§ Exercise
In the listing below, the answer starts at the line that has "move to scope" and stops after the line that has "- The two stage"; please repeat that part exactly and nothing more.
*** Begin section ***
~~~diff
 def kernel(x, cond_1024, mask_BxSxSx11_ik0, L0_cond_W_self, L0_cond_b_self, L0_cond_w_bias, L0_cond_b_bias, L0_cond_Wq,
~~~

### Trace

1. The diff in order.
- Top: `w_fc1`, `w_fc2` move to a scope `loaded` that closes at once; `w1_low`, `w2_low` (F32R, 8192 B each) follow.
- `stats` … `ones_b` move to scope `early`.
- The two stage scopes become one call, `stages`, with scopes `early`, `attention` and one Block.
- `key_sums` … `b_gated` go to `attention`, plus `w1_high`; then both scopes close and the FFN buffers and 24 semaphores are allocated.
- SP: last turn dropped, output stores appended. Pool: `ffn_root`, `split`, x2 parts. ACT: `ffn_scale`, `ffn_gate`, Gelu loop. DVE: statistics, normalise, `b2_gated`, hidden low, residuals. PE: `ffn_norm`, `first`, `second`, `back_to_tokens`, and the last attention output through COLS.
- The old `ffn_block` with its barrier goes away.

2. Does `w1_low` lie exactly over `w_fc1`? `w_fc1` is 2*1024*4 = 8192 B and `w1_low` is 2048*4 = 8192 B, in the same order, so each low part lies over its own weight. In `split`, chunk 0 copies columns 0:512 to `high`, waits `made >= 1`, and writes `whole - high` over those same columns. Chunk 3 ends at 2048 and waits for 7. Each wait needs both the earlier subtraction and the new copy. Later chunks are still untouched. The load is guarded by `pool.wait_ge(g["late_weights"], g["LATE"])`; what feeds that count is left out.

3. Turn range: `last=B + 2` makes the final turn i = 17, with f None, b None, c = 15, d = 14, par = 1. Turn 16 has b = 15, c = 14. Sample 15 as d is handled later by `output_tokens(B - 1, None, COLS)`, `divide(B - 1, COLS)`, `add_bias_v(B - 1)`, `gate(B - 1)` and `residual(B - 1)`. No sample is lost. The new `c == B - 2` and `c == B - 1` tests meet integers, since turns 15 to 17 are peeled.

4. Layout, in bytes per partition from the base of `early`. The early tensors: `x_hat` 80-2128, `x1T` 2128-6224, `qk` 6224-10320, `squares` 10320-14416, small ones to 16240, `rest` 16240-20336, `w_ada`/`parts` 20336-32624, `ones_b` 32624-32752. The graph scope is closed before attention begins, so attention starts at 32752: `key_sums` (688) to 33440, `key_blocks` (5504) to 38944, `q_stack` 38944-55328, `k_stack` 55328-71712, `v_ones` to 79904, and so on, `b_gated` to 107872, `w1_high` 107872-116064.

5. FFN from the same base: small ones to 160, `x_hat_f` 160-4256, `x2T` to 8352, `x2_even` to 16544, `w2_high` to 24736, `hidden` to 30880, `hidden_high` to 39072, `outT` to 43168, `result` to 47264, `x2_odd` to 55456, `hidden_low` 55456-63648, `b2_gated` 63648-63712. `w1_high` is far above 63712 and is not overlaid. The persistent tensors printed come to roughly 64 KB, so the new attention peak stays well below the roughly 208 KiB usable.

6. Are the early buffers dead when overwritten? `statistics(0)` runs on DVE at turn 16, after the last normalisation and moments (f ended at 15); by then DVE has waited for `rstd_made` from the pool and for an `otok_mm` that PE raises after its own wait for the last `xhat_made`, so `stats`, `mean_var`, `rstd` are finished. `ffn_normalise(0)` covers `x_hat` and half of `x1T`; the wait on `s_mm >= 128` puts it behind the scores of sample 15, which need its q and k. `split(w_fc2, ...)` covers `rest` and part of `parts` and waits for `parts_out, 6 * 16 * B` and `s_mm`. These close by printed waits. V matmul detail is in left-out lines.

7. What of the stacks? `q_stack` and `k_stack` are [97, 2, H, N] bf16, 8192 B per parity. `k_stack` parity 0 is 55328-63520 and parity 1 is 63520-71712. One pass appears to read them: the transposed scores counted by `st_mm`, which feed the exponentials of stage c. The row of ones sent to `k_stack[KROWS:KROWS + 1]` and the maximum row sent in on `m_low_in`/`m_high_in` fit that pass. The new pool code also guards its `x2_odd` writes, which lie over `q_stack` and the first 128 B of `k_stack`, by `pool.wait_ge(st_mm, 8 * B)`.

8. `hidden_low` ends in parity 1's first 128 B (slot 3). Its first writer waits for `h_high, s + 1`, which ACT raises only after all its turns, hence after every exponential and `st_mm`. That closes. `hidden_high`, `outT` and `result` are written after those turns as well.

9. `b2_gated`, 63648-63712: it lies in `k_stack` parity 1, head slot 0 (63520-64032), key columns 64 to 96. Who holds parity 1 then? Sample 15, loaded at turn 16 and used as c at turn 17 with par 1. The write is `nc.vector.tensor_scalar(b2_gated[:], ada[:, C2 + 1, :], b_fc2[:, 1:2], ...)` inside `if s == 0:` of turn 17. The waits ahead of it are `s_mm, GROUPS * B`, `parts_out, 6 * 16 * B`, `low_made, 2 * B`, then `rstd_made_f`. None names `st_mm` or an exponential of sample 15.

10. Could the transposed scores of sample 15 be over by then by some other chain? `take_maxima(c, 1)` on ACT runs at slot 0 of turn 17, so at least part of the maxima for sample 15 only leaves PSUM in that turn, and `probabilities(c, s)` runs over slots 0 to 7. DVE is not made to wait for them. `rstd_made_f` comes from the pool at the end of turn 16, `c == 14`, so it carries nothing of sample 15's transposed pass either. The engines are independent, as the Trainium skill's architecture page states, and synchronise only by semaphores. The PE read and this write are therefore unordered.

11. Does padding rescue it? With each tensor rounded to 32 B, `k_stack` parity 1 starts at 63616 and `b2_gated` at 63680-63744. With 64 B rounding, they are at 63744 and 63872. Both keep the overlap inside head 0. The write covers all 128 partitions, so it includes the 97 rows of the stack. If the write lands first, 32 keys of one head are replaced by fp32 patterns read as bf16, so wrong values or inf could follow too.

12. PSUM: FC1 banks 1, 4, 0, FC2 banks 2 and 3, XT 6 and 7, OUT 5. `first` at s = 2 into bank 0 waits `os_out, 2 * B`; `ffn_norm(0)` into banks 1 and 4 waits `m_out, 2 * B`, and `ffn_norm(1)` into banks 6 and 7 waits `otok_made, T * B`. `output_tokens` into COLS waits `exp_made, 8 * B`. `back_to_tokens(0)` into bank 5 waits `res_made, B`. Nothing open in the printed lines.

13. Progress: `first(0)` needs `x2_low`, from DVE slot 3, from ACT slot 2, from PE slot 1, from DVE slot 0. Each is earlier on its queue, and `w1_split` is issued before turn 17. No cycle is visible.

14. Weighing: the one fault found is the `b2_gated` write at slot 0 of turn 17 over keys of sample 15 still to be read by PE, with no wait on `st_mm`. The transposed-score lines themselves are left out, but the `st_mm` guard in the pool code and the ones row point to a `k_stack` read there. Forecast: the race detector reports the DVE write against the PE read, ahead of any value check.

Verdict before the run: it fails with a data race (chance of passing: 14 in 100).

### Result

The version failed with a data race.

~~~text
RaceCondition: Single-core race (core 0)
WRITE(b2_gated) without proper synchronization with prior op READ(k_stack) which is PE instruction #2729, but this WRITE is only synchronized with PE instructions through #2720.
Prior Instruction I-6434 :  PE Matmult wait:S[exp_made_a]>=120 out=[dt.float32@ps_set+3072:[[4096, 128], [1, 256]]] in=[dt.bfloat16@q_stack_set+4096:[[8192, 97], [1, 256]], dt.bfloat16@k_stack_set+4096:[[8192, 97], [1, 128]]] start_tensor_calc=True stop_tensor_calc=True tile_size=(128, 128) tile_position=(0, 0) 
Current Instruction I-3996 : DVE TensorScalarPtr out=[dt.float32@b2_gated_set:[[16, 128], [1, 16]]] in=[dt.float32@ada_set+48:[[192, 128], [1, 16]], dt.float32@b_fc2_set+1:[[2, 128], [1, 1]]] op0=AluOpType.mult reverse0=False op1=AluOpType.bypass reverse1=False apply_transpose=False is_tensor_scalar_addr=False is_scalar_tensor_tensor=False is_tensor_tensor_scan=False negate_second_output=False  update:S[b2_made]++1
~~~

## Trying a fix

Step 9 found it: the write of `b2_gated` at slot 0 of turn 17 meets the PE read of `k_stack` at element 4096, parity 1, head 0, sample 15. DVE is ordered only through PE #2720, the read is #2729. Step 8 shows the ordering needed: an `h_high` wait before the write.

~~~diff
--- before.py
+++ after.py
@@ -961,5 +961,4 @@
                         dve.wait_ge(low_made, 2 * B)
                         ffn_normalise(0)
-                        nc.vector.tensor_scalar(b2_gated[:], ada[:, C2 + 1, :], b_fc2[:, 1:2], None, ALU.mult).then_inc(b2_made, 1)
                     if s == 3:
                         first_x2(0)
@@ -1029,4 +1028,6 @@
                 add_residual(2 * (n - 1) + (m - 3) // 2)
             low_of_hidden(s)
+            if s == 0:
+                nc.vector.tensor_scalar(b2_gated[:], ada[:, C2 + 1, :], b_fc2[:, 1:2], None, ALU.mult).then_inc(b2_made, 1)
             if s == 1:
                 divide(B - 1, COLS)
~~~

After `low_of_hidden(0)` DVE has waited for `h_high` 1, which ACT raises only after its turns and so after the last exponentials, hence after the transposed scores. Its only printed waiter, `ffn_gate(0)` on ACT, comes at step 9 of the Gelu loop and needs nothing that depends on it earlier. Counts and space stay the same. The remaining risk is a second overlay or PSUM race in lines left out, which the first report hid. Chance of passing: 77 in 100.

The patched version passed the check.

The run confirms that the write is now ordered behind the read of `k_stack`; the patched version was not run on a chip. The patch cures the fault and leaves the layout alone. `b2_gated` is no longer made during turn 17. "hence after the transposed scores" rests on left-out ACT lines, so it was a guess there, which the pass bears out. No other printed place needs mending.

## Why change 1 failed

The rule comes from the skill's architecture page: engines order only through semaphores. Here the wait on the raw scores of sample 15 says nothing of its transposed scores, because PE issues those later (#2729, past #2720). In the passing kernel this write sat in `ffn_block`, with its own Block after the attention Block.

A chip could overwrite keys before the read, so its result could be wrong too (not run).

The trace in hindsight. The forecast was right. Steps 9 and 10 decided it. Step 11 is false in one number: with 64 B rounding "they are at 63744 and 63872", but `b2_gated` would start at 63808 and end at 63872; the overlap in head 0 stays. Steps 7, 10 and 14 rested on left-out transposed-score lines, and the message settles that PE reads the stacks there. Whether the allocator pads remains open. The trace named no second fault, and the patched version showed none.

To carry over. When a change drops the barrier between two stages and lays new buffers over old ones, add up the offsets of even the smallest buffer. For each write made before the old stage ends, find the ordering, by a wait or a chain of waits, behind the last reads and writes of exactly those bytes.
*** End section ***
§ Exercise solution
- `stats` … `ones_b` move to scope `early`.
- The two stage scopes become one call, `stages`, with scopes `early`, `attention` and one Block.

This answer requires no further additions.